В конце июля начала поступать информация об участии влиятельной секции Главного комитета (особенно штабных офицеров) в организации заговора, и вопрос о конечной судьбе комитета сделался еще более острым. Возникла настоятельная необходимость найти какой-нибудь выход, пока не стало слишком поздно. К несчастью, лидеры комитета, и среди них бывший член 4-й императорской Думы, полковник Новосильцев (конституционный демократ), настаивал на этой опасной игре. После Московского совещания я принял решение заставить Главный комитет покинуть Ставку… Кошмар, который мы переживаем сегодня, полностью подтвердил наши опасения, показал нам, как жестоко весь корпус офицеров страдает из-за действий отдельной и малозначительной группы фантазеров и неразумных игроков. И все же, как я говорил в моем манифесте от 22 августа, «цвет армии — штат ее офицеров — прошел через великую бескровную революцию в братском союзе с солдатами, укрепляя работу тех, кто сбросил с себя позорные узы рабства. Офицеры показали, что они — плоть от плоти народа. Первые радостные дни миновали; тяжелой задачей оказалось удержать каждого человека на его посту и не дать ему опустить руки, чтобы враг не смог отобрать у него только что обретенную свободу. Офицеры оставались на своих постах, лучшая часть их, несмотря на все клеветнические слухи, поскольку они верили в здравый смысл народа, проявлявшего высочайший героизм; в некоторых объединениях клевета затрагивала почти всех офицеров.
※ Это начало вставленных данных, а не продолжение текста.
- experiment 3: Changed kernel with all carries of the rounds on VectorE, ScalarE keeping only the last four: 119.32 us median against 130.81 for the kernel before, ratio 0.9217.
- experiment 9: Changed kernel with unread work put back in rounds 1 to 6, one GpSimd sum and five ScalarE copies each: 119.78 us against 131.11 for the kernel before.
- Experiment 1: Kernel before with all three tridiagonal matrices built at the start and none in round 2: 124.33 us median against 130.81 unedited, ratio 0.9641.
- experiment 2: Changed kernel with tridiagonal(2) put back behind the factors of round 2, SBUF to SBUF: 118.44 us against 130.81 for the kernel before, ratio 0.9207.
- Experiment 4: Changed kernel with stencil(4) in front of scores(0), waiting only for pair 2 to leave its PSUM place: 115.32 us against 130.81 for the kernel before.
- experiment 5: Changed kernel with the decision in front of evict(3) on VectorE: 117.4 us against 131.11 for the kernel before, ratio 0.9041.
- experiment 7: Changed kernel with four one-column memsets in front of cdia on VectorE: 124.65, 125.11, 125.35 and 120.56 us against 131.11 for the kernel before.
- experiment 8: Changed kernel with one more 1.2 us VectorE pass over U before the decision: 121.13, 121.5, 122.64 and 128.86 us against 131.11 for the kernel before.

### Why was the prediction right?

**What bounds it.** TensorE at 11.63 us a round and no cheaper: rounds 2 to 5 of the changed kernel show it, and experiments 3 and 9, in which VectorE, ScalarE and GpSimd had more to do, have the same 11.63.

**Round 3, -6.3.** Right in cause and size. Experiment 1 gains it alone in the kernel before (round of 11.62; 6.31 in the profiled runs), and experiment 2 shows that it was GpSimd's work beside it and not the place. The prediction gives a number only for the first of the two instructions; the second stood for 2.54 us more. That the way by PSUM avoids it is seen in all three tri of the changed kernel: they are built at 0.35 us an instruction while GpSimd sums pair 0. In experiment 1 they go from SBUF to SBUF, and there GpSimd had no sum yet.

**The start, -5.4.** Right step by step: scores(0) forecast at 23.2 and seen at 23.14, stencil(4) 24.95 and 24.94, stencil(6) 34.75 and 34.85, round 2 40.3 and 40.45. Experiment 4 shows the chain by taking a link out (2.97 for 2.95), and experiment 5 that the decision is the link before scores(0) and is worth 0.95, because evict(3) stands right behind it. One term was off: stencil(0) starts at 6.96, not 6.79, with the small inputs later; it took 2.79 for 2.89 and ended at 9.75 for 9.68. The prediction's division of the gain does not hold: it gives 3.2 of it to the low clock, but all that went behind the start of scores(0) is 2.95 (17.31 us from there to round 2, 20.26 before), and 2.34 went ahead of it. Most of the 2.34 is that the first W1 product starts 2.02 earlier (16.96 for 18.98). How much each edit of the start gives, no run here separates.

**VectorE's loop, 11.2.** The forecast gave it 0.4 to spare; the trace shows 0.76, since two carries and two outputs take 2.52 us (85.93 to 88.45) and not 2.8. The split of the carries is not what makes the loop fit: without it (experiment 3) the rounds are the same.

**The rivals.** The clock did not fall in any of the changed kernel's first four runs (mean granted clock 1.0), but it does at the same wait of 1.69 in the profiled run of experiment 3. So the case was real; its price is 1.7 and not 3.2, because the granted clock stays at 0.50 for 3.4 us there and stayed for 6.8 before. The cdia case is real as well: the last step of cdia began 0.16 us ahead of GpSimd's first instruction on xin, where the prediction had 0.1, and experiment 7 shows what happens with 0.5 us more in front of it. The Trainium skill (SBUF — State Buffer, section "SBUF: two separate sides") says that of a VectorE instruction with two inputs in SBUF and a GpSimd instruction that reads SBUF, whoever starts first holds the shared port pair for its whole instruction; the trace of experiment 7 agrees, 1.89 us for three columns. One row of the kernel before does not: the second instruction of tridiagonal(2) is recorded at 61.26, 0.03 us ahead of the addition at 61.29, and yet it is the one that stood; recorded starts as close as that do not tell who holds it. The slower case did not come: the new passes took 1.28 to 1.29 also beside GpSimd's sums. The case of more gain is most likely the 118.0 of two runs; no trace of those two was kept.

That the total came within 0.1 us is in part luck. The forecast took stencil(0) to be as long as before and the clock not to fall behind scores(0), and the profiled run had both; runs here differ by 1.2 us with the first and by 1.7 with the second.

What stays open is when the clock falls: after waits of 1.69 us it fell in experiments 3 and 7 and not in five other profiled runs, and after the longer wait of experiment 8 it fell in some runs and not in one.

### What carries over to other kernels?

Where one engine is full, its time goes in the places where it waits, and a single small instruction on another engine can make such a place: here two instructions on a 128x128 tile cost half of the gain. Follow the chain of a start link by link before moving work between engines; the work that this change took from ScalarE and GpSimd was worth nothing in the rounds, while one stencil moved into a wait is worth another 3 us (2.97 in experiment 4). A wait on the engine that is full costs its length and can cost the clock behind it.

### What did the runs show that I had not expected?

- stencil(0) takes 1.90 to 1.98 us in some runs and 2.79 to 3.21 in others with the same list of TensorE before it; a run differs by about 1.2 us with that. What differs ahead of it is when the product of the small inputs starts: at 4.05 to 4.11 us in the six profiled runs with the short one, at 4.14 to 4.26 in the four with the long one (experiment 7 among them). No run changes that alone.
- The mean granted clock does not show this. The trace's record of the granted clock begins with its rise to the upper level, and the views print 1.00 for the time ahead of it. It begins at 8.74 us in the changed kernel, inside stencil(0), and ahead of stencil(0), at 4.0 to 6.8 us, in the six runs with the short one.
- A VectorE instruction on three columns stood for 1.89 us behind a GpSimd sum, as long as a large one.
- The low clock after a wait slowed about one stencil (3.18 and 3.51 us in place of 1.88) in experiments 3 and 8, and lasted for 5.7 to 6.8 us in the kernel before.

Офицерский корпус отдавал кровь на полях сражений и доказал свою веру в отечество и в революцию… История будет чтить своих героев».]
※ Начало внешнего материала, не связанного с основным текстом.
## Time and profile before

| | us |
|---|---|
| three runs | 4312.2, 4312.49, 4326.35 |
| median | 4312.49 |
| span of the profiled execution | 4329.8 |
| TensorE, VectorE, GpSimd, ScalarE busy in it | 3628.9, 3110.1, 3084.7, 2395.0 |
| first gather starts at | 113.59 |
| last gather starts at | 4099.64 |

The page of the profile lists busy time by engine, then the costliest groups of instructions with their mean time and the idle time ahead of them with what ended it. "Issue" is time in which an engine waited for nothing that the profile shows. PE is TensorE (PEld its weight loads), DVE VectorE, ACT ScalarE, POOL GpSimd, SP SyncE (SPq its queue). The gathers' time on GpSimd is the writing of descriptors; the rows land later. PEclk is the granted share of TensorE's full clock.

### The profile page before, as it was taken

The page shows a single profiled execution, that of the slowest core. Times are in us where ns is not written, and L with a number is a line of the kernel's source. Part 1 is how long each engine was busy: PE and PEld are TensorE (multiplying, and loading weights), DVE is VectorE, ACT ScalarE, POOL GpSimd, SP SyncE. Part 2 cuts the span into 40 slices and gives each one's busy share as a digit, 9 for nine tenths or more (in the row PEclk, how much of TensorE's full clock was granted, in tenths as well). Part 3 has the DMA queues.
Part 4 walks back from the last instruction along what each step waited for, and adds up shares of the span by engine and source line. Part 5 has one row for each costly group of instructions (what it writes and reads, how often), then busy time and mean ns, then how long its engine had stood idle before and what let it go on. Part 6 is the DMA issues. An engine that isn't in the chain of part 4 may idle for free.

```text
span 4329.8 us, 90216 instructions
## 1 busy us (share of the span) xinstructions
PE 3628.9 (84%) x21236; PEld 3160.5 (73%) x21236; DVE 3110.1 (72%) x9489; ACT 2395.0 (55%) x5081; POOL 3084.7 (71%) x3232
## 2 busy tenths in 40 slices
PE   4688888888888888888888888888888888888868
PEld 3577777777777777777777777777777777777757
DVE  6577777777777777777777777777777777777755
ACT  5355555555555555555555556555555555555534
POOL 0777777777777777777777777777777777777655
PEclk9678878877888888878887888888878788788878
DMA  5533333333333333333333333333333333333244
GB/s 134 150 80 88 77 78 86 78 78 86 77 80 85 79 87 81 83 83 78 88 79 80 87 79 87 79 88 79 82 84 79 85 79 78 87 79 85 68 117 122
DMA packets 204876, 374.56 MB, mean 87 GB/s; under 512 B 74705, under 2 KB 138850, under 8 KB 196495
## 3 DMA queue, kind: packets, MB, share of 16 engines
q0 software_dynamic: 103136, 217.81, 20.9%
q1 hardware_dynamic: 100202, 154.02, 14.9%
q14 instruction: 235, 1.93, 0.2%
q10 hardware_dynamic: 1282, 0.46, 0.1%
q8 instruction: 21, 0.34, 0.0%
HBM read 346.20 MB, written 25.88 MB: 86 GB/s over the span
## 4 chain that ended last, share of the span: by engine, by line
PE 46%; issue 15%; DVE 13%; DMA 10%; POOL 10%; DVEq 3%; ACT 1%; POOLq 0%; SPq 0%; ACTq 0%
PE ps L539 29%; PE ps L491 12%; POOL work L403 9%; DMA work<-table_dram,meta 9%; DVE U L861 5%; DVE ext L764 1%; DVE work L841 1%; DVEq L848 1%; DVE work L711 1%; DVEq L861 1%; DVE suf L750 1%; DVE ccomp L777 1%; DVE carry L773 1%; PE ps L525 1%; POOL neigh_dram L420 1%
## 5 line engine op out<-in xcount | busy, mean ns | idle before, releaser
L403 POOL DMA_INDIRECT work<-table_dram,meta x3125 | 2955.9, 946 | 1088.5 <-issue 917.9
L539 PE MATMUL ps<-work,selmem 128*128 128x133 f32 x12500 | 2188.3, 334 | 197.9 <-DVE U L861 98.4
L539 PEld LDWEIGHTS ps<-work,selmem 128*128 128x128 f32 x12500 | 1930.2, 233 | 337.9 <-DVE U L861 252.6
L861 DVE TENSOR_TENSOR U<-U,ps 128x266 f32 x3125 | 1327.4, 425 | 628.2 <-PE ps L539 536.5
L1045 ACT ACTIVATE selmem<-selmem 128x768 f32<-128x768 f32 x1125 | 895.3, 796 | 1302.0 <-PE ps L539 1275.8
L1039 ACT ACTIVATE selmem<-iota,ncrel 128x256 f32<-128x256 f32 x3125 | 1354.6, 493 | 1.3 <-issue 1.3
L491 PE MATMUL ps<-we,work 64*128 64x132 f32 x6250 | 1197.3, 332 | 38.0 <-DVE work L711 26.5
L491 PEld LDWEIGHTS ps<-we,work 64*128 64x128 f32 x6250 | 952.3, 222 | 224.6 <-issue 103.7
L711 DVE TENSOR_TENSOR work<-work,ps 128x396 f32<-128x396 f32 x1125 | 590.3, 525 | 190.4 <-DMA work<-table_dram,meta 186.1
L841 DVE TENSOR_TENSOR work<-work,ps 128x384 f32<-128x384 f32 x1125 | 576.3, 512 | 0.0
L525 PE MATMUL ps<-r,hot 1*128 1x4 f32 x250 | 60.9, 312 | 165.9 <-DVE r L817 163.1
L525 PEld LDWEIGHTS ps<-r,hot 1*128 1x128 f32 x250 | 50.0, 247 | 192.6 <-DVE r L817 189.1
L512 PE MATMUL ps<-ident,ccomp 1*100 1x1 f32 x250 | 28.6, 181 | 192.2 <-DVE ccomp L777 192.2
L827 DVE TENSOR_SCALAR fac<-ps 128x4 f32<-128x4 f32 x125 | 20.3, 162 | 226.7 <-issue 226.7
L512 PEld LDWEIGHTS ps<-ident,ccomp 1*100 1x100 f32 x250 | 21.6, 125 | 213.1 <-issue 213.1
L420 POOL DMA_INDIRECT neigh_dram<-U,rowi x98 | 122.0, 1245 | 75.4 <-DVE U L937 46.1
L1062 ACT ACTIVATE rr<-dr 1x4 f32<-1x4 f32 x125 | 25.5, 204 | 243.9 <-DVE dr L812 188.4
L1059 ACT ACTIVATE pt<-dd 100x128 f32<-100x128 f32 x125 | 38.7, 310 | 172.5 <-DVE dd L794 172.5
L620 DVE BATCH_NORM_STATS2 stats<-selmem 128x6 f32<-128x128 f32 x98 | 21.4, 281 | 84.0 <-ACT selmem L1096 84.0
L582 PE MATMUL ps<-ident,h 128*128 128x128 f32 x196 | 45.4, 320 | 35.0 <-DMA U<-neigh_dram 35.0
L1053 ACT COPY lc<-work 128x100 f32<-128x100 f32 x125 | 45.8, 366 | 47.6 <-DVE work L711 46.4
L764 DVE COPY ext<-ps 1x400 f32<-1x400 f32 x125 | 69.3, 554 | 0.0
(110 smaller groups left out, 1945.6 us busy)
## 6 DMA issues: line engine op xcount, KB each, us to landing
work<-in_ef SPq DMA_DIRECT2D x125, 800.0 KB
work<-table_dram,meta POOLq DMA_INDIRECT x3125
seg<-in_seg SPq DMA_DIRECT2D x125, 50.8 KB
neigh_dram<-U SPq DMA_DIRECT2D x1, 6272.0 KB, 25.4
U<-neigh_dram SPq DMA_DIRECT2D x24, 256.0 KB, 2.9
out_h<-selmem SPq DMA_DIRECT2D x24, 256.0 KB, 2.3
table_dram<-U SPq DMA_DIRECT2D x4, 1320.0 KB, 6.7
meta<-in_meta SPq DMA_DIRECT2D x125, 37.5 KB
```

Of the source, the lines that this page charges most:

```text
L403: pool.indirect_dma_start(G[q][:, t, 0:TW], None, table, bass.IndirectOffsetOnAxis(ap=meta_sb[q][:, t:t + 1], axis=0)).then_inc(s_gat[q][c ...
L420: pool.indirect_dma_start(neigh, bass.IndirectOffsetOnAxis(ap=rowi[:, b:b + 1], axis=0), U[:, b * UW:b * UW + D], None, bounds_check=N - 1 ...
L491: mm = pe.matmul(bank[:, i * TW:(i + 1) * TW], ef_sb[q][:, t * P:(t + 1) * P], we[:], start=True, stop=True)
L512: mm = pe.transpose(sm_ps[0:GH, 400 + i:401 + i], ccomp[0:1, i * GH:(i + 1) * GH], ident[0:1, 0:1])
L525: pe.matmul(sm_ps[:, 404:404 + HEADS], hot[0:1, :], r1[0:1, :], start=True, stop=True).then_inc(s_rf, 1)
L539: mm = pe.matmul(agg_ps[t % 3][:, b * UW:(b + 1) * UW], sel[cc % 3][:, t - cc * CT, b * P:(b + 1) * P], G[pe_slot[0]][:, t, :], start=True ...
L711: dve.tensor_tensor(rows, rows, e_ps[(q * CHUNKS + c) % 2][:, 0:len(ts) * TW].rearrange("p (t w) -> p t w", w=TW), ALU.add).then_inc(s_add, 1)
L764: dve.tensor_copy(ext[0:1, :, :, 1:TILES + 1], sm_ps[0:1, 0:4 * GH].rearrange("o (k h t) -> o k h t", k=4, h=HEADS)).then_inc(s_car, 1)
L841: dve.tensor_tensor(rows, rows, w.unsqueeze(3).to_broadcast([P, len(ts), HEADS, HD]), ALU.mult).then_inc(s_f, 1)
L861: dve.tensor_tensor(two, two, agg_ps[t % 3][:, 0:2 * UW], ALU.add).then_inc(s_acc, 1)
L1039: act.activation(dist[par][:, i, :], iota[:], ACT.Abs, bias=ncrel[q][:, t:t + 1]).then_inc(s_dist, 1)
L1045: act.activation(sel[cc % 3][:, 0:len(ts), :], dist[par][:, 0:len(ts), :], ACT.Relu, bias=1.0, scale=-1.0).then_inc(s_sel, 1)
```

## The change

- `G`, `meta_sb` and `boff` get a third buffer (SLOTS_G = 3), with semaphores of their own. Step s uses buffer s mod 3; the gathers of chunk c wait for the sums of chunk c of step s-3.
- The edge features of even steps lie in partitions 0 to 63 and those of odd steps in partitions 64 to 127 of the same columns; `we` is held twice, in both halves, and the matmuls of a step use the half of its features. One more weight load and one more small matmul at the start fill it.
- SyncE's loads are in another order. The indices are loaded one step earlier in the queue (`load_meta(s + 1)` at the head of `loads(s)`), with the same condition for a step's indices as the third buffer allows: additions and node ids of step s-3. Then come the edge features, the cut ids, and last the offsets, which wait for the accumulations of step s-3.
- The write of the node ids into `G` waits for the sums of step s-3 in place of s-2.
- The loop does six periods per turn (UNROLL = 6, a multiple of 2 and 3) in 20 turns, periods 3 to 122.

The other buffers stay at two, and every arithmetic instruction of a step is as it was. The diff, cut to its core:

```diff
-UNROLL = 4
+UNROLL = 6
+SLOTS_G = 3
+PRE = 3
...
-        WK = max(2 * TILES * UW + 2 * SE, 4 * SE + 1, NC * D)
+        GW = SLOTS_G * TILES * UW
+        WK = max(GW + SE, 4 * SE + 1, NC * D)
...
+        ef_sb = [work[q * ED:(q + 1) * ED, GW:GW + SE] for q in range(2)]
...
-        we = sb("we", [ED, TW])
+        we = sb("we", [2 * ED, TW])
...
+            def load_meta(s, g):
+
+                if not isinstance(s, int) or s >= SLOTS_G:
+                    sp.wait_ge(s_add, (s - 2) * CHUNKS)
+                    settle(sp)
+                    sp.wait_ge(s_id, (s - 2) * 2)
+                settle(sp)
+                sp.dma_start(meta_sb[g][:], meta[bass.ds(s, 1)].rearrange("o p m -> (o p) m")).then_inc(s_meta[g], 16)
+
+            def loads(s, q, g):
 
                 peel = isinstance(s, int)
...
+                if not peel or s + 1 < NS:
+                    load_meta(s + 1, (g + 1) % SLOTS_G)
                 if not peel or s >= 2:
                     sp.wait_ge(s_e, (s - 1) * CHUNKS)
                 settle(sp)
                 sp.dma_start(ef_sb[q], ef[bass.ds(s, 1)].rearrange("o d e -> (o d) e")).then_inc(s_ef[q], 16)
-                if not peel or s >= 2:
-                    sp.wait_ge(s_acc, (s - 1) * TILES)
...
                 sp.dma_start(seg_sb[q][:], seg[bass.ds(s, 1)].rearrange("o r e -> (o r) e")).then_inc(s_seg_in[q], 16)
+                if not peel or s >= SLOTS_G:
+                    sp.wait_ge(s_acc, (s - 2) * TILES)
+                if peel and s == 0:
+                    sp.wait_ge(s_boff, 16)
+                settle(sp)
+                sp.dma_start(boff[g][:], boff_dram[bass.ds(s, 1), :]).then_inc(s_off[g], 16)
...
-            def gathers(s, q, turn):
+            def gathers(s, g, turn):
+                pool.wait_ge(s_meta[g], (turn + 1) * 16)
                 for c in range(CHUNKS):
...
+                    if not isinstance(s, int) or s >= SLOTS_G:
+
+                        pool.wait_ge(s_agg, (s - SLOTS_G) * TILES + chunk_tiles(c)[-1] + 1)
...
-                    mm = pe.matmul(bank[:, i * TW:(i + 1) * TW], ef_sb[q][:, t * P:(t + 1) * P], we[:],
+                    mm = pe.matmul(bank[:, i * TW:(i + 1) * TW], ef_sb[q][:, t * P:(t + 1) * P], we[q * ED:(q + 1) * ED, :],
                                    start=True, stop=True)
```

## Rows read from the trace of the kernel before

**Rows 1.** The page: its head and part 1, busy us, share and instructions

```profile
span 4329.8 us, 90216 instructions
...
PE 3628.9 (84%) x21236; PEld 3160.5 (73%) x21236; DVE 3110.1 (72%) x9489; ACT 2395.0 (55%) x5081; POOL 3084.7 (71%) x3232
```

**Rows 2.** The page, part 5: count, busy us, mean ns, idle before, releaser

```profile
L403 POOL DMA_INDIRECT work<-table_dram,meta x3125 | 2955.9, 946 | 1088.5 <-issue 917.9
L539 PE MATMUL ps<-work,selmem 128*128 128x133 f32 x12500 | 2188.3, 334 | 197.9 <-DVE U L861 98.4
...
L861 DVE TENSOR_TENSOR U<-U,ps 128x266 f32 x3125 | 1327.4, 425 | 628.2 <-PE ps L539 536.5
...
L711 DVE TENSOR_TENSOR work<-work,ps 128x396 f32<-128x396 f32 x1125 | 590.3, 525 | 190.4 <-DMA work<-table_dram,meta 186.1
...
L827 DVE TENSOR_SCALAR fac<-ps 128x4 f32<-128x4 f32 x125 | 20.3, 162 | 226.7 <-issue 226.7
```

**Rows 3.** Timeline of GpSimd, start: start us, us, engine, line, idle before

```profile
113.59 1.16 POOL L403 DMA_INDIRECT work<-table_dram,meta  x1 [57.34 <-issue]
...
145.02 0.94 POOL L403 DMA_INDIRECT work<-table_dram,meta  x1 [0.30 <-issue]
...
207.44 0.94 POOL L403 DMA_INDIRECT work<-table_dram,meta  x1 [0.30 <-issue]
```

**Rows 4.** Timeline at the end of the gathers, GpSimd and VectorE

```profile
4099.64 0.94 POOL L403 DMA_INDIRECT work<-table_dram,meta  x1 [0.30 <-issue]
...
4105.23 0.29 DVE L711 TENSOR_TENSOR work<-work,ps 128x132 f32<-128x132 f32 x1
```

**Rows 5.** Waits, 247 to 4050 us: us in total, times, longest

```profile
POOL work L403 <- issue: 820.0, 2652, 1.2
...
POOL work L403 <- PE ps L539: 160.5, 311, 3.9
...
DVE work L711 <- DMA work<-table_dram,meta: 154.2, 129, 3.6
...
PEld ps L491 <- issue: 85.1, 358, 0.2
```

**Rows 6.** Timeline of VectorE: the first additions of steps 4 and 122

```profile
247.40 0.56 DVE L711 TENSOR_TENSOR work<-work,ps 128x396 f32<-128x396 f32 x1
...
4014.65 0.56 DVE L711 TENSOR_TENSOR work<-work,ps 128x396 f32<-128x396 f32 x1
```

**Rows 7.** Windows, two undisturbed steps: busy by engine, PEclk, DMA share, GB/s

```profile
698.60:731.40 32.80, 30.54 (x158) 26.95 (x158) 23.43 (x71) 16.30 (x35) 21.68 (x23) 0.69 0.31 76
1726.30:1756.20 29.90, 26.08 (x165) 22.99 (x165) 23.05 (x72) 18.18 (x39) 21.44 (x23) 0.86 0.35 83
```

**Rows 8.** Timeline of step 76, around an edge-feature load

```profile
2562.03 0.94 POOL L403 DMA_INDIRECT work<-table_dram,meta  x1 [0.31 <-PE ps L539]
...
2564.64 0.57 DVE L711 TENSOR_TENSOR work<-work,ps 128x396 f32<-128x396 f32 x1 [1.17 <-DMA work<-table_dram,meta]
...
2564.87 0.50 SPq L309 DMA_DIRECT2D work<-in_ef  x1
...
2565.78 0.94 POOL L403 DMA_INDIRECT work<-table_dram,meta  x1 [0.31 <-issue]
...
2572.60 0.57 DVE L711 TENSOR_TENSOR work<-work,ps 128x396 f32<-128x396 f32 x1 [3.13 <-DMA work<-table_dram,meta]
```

Шабловский. Какова, в частности, была информация относительно распространения заговора, об отдельных людях или, возможно, организаторах, которые могли быть в нем замешаны? Может, была просто общая информация, что кто-то вынашивал план?
Керенский. Была не только простая информация о том, что что-то вынашивается, были конкретные данные. Вы знаете, какова наша позиция сейчас. Без специальных средств расследования мы подобны слепым щенкам. Нас могут дурачить со всех сторон, а мы ничего не замечаем.
Вообще-то говоря, были собраны груды информации, и даже перед Московским совещанием я ожидал, что некое развитие событий неизбежно. Эта информация поступила в конце июля и в самом начале августа.
Шабловский. Это был военный заговор?
Керенский. Ситуация такова, что люди, о которых мы получили информацию, все находились в армии, но у них были отношения с некоторыми гражданскими элементами; у них были щедрые источники. Появилась целая серия газет — некоторые из них процветают и сейчас, — которые принялись нападать на Временное правительство и лично на меня. Все они были органами сторонников «сильной власти» — «Живое слово», «Народная газета», «Новая Русь», «Вечернее время» и другие. Естественно, я не могу в настоящий момент предоставить доказательства, которые могли бы удовлетворить цели расследования, но для меня весь план ясен.
Шабловский. Создание подходящего общественного мнения в определенных кругах посредством пропаганды в прессе?
Керенский. Да.
Шабловский. Но были ли еще какие-нибудь указания, например, какая преследовалась немедленная цель?
Керенский. Захватить власть и арестовать временное правительство. Г'ото вилась типичная контрреволюция', не массовое движение, но государственный переворот.
Шабловский. А на кого «они» могли полагаться?
Керенский. У «них» были связи со Ставкой. В то время ничто определенно не указывало на Корнилова, но были какие-то разговоры о роли, которую играли кадровые офицеры. Первый источник информации был совершенно достоверным. Он был получен не через агентов и не был, так сказать, обличительной информацией; но она исходила от высоконадежных людей, которые честно и серьезно тревожились о том, чтобы я своевременно приготовился к возможным событиям. Позже информация была получена от менее достоверных источников, но она полностью совпадала с первыми намеками. Затем мы предприняли собственные наблюдения, насколько нам позволяли средства. Естественно, это было очень трудно делать, ибо общее настроение в Ставке было настолько напряженным, что каждый человек, приезжавший туда из Центра, возбуждал раздражение и подозрение.